Area labels: area:param-estimation.
Tackle batch: P3 - documented-mode crashes and tooling breakages.
The source review confirmed that the cited code path and failure mode are still present. The original audit details are preserved below for reproduction notes and suggested fixes.
Original audit details
Severity: High · Part of #67 (round-2 audit batch)
Both defects are in PharmaPy/ParamEstim.py within the single get_gradient method (and its helper func_aux).

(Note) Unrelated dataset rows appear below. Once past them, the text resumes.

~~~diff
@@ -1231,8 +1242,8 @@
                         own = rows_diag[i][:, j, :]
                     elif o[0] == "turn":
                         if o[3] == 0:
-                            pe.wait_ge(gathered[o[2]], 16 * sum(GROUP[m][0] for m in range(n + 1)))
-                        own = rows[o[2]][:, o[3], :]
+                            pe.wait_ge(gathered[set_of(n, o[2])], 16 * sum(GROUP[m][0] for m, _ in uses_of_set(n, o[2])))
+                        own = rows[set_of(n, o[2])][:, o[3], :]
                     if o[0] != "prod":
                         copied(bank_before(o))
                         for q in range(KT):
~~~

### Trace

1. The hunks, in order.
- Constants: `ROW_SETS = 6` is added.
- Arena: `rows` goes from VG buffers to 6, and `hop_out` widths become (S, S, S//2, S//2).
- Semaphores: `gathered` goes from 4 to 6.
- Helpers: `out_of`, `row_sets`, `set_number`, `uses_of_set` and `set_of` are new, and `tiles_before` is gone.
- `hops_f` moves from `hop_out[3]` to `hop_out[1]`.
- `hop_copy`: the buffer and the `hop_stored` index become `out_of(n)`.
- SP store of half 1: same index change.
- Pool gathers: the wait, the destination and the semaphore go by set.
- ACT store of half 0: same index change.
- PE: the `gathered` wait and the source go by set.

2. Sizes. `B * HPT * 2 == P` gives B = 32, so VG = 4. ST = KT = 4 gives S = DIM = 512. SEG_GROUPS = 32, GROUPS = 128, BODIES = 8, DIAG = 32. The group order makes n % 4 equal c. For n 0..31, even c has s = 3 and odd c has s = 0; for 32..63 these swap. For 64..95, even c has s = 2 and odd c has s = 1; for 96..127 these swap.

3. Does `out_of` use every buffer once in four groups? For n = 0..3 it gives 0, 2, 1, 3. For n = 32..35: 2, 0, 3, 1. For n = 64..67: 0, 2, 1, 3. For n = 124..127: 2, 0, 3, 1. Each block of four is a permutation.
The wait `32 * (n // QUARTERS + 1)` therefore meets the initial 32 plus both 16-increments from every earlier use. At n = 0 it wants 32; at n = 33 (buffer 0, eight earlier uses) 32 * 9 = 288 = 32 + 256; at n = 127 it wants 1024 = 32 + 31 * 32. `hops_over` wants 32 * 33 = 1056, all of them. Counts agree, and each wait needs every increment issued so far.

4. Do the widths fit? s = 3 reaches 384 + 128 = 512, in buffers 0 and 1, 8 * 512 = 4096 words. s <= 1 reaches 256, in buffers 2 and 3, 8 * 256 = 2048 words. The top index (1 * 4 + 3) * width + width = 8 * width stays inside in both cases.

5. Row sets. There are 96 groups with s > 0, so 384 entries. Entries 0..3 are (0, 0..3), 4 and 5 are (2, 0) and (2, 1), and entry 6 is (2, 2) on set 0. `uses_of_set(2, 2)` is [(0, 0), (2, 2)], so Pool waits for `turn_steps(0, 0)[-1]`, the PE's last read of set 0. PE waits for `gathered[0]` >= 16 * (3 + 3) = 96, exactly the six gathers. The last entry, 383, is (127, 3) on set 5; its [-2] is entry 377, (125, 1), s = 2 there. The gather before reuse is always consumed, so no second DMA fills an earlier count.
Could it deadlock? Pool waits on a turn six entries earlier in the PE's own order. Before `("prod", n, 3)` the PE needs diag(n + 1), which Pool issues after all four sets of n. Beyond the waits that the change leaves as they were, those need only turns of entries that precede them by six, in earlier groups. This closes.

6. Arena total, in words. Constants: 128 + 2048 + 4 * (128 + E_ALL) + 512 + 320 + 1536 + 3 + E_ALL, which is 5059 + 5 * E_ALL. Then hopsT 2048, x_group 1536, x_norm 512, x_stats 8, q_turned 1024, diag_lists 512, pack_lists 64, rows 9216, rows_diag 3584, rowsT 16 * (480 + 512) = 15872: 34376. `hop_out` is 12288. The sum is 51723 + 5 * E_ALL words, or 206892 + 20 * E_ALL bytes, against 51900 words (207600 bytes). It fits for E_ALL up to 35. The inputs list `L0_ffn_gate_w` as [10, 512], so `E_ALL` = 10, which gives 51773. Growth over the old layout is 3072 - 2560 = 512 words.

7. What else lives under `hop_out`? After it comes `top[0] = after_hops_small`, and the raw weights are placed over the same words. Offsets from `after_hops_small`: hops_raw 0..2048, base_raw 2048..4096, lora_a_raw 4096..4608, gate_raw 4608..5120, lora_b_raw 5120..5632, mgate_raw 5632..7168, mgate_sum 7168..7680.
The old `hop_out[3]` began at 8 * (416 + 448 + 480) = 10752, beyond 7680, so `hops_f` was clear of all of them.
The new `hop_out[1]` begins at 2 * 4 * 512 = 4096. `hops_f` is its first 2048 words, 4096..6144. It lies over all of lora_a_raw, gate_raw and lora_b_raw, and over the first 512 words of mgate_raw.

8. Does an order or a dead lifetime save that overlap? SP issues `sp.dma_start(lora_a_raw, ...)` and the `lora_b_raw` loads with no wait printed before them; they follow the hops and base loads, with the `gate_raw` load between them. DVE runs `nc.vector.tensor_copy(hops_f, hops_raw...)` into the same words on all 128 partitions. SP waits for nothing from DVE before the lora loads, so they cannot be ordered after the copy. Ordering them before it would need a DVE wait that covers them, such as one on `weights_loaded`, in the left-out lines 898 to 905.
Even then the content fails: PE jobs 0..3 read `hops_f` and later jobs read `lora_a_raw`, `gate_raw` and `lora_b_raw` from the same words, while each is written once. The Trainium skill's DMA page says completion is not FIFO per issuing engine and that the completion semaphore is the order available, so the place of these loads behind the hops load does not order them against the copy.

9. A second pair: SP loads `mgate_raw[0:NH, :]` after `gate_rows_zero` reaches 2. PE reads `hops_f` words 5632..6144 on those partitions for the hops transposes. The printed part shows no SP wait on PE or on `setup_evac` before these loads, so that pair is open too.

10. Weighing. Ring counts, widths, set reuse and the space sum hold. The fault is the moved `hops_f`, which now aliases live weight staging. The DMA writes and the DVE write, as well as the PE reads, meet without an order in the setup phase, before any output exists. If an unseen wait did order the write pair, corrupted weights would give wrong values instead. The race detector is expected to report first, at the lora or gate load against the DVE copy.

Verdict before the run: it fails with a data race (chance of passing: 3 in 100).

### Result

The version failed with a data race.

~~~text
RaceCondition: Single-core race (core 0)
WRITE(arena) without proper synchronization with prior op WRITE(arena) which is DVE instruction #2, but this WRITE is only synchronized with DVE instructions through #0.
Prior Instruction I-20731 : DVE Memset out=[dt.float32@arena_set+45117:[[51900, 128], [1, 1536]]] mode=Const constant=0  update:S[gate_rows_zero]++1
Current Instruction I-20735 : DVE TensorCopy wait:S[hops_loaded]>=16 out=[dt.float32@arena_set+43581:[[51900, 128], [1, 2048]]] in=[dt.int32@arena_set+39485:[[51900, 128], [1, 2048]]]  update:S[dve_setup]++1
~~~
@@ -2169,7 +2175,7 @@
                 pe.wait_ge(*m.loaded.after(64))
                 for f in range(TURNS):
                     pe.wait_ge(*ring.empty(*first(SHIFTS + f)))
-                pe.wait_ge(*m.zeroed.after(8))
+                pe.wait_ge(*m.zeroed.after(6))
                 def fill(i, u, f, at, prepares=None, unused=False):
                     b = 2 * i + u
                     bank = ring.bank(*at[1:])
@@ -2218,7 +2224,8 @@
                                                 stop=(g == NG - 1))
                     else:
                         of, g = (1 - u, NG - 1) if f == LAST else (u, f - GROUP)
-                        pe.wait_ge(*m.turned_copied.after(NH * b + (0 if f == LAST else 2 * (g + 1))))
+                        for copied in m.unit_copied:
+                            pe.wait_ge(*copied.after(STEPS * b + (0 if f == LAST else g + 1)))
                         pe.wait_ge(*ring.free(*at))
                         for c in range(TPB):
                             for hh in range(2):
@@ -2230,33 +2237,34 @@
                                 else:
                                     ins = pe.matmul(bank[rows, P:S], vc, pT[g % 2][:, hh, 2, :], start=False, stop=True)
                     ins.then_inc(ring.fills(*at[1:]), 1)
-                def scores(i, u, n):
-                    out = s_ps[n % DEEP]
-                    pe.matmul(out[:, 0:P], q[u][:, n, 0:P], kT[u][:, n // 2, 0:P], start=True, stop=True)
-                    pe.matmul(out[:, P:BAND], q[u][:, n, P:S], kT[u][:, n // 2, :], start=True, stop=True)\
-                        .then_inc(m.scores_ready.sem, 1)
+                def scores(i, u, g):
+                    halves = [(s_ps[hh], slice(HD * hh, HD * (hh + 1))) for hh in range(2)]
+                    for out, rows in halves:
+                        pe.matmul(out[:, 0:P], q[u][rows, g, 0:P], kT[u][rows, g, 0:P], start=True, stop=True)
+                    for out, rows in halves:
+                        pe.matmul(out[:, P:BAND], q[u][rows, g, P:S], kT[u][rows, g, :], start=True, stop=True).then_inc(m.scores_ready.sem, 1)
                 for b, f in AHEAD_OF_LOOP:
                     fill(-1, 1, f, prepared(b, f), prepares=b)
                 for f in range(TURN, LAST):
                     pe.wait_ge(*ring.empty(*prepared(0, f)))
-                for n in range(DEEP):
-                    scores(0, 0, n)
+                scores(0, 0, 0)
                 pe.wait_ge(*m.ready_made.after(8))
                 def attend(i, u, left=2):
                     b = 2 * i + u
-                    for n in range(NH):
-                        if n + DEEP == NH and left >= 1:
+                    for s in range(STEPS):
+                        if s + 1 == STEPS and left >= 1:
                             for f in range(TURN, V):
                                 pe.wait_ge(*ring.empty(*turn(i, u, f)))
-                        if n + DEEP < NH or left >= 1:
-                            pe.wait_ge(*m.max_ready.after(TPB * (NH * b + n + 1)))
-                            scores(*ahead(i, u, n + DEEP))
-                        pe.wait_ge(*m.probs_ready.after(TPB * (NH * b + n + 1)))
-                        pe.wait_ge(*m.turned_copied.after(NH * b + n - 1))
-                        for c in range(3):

They share the gradient-assembly subsystem and the reconstruct_params / residual-ordering / weighting machinery, and would be fixed and tested together in one parameter-estimation-correctness PR. They are distinct mechanisms (finite-difference indexing with optimize_flags vs IPOPT residual ordering+weighting) but tightly co-located and both must be corrected for fixed-parameter / multi-state / weighted fits to work.

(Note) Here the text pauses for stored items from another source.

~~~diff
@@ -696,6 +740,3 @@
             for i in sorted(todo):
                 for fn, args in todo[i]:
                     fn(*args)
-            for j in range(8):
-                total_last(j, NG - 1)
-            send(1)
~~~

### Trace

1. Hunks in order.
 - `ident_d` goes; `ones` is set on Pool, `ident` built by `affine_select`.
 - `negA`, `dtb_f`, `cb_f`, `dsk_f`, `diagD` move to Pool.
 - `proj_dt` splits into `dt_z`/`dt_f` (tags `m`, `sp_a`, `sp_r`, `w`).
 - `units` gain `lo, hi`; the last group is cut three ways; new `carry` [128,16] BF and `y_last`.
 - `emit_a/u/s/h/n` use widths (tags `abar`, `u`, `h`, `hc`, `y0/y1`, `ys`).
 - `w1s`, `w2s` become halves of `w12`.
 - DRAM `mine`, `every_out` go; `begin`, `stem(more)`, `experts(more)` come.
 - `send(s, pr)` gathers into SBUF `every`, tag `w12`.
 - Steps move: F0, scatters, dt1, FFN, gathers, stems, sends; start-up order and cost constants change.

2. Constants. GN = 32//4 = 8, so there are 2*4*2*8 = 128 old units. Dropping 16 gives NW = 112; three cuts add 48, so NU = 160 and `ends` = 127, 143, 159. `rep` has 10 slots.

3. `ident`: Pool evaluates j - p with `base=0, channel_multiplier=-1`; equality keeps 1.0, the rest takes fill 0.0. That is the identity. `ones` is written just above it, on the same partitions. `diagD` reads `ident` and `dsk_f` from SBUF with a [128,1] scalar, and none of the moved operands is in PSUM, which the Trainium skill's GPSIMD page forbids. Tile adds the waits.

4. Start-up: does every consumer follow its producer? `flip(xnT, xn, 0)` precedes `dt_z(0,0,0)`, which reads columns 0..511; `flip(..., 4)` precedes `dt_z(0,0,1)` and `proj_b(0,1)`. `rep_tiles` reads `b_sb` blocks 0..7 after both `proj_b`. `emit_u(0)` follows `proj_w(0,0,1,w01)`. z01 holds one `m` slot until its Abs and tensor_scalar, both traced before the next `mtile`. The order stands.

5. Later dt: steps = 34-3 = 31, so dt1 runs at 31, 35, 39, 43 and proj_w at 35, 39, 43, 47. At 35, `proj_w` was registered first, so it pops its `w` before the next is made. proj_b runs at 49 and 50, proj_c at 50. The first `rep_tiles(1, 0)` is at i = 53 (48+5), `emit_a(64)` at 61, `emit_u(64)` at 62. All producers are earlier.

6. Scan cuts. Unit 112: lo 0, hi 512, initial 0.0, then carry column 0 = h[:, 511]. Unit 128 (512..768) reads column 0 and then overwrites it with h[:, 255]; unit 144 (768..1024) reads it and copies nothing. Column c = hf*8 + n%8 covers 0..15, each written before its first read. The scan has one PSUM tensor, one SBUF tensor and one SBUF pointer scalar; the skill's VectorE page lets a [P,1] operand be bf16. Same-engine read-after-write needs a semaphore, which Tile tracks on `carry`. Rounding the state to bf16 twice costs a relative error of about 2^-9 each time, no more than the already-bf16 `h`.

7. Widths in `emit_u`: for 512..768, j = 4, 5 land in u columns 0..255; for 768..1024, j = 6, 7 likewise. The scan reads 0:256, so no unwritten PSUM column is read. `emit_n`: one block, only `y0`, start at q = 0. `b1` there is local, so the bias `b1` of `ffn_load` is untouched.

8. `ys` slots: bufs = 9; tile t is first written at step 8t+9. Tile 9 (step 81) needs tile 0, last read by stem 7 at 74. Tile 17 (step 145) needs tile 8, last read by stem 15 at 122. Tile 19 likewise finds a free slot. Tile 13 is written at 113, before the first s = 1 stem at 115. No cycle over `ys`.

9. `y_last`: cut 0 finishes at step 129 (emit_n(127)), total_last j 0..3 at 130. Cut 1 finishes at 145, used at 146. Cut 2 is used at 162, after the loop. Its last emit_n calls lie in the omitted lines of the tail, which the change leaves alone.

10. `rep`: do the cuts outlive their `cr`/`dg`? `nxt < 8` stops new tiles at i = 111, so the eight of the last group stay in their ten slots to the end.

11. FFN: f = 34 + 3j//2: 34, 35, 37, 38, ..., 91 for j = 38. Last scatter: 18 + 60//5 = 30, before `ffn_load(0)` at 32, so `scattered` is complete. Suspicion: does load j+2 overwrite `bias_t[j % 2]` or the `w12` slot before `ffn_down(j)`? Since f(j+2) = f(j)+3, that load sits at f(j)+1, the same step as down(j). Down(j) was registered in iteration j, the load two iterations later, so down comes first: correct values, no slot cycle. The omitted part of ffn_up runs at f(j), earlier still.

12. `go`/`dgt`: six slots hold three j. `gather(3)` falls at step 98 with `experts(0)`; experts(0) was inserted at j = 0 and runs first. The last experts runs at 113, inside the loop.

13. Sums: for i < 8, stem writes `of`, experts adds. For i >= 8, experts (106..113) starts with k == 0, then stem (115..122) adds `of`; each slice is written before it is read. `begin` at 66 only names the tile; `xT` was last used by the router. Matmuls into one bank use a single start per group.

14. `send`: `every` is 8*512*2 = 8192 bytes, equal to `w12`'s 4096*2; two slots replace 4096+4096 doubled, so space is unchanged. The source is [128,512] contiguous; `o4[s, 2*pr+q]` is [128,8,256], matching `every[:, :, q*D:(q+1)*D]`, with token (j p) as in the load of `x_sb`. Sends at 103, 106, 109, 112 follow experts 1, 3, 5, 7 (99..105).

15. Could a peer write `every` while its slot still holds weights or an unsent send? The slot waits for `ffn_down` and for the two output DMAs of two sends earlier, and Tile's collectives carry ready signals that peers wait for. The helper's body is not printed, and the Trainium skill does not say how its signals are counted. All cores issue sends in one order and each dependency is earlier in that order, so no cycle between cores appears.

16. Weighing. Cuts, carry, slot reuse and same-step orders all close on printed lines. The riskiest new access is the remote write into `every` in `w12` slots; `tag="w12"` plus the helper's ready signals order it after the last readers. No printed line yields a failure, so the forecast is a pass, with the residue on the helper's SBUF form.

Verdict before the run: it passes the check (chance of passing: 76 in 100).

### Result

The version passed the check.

This issue bundles 2 defects that share one fix/PR.
1. (High) Numerical-Jacobian branch crashes / feeds wrong params when optimize_flags fixes any parameter
Location:PharmaPy/ParamEstim.py:544-547 (with func_aux at 455-458; helper jac_module.py:105-111)

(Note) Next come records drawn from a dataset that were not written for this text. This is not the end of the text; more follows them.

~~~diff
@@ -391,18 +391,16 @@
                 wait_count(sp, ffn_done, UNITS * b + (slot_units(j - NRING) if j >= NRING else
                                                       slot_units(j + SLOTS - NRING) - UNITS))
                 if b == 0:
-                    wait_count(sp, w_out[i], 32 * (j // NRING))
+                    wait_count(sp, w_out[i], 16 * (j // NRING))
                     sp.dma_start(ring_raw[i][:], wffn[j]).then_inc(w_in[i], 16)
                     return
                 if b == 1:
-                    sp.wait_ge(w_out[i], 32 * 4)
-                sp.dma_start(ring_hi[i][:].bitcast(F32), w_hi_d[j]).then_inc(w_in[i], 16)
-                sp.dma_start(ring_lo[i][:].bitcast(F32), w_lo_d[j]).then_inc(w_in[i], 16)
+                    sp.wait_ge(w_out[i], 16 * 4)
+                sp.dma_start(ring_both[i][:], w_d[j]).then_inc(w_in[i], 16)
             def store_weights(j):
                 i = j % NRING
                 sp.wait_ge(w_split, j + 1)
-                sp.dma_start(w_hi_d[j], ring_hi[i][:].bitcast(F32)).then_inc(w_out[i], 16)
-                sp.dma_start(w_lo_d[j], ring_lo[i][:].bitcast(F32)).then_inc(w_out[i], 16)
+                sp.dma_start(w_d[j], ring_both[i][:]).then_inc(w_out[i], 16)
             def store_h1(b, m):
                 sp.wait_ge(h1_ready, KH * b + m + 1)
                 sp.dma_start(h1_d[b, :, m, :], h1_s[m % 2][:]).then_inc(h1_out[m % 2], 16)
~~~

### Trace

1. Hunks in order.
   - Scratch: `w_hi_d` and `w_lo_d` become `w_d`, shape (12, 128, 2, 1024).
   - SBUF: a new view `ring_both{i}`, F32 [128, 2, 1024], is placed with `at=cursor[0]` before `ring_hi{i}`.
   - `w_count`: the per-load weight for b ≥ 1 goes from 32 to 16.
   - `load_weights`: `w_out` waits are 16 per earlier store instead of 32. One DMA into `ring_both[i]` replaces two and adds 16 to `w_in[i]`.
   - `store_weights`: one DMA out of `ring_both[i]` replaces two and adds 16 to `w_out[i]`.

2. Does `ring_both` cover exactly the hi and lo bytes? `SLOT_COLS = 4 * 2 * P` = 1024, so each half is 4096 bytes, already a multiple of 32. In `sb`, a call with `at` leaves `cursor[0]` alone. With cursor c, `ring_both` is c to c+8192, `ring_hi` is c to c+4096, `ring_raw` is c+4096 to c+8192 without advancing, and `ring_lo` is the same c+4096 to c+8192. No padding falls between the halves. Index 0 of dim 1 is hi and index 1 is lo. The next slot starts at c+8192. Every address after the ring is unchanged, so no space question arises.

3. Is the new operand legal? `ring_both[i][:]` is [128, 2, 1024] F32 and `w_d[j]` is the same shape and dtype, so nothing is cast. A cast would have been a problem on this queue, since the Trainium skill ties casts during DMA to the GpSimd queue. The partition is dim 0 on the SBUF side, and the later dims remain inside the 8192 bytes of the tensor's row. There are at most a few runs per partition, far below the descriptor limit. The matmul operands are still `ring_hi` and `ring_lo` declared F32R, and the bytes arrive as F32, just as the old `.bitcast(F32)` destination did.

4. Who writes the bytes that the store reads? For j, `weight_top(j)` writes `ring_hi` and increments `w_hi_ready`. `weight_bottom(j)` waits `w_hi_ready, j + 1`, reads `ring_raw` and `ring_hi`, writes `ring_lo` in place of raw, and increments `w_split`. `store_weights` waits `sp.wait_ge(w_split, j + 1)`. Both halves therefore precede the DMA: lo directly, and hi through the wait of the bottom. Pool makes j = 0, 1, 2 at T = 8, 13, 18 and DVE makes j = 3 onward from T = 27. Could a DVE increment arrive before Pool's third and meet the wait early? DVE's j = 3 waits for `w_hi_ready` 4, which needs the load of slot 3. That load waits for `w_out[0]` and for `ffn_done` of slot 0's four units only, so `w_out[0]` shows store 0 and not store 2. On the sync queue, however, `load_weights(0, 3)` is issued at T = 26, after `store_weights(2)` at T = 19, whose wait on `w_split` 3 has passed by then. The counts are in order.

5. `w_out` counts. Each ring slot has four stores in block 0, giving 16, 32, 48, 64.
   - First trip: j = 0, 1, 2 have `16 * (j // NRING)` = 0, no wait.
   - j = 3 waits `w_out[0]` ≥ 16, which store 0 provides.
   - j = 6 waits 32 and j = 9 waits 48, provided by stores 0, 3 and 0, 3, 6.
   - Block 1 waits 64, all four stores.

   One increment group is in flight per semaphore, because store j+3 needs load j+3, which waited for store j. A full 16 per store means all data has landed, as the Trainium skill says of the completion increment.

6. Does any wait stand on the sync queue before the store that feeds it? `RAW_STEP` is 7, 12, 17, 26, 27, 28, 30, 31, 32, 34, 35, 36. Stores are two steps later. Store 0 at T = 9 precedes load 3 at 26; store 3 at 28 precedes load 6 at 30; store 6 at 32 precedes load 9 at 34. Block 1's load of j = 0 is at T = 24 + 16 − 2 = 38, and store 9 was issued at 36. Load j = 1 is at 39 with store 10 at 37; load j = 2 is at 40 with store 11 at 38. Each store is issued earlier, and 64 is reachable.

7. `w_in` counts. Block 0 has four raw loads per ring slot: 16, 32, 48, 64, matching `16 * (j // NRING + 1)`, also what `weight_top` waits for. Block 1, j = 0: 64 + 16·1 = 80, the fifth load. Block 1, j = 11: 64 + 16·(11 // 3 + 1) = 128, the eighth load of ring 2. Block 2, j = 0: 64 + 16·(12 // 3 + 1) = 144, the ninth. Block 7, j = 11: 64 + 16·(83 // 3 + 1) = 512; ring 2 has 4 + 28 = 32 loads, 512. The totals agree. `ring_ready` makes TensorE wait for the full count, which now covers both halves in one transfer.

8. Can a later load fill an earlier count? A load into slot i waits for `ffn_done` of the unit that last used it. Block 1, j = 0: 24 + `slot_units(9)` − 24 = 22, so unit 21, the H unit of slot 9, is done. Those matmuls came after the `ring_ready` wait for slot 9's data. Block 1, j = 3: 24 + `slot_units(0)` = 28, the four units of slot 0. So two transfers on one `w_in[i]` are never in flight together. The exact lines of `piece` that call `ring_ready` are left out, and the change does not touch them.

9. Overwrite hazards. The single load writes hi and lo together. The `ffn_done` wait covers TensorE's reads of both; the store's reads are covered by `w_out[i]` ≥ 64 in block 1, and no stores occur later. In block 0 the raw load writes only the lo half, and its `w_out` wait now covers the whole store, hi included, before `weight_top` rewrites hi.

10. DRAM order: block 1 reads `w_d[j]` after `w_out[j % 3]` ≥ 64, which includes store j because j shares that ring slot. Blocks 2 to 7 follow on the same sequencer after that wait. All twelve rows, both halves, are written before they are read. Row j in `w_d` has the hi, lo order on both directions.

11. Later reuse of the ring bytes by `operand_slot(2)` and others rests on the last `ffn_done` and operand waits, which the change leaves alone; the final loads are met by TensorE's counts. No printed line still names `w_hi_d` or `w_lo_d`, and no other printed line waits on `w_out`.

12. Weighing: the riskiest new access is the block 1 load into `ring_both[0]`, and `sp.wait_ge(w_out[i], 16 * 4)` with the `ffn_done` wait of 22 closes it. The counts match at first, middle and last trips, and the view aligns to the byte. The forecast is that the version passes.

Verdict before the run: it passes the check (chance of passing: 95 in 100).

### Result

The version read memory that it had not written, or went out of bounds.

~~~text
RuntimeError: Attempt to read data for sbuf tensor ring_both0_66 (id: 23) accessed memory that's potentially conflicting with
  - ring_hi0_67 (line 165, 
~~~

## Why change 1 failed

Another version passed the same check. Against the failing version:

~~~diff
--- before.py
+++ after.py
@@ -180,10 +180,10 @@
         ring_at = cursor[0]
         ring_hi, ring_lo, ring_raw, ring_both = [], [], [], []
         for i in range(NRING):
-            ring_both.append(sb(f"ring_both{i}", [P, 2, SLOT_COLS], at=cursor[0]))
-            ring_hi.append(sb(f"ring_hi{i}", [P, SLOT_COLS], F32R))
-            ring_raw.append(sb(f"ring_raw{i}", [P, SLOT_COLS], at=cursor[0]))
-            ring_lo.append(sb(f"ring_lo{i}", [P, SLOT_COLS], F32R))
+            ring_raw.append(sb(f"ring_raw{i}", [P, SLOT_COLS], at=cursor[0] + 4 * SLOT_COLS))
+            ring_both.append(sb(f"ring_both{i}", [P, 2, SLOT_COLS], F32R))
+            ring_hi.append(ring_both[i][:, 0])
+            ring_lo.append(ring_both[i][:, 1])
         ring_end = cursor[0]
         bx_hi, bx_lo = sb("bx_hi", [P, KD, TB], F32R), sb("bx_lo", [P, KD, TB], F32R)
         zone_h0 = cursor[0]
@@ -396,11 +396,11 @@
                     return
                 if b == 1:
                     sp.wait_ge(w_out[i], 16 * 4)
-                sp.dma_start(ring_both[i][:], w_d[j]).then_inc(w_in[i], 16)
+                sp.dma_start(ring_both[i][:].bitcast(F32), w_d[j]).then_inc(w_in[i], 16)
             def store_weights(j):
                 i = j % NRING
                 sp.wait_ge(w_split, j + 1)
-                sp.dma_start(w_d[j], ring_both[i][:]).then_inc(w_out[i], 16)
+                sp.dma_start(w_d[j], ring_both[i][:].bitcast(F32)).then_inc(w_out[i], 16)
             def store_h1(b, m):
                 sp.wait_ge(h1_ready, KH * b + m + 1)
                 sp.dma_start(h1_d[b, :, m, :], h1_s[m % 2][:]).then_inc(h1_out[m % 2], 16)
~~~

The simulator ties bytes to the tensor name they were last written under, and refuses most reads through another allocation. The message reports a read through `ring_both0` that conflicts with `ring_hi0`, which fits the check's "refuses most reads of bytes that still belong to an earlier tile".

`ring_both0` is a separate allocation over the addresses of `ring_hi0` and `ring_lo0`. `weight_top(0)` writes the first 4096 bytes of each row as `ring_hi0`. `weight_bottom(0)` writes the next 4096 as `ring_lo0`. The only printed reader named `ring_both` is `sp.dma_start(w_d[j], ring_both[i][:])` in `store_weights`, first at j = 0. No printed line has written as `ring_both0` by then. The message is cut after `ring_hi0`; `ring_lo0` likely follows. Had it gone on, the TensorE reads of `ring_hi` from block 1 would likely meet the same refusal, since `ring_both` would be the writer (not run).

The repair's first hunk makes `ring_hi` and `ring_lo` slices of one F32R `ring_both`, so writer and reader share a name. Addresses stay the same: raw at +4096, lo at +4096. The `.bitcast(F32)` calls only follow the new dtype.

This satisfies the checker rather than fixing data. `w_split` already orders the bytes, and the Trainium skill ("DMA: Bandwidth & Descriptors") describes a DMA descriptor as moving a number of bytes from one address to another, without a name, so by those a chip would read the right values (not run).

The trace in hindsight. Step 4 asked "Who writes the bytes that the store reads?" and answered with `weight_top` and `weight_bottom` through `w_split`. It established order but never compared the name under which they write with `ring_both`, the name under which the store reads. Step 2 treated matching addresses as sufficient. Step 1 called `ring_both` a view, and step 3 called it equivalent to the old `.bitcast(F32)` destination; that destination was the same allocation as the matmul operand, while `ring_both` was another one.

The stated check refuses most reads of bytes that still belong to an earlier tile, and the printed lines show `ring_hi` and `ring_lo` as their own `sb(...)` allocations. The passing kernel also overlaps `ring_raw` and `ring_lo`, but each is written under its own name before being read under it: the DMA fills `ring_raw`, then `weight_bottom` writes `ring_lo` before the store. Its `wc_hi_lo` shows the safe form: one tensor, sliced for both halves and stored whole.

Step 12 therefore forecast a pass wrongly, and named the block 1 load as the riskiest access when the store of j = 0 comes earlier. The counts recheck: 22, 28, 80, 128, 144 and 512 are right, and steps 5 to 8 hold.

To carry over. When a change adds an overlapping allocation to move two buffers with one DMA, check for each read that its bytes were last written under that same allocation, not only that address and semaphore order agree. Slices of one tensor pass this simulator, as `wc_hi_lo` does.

In the default finite-difference branch, the optimizer-supplied variable-only vector params (length num_params = map_variable.sum()) is passed to numerical_jac_data with pick_x=pick_p=np.where(self.map_variable)[0], which holds GLOBAL indices into the full parameter vector. Inside numerical_jac_data, delx/dx are sized to the variable-only vector, and delx[i]=dx[i] uses i as a global index, so when any fixed parameter shifts a variable parameter's global index >= num_params, delx[i]/dx[i] go out of bounds -> IndexError. Separately, func_aux (455-458) calls self.function(params,...) WITHOUT reconstruct_params (unlike get_objective at line 466), so even without an index crash the model is evaluated on a truncated/misaligned parameter vector (e.g. a 2-arg model receives 1 value -> ValueError 'not enough values to unpack'), making objective and gradient inconsistent.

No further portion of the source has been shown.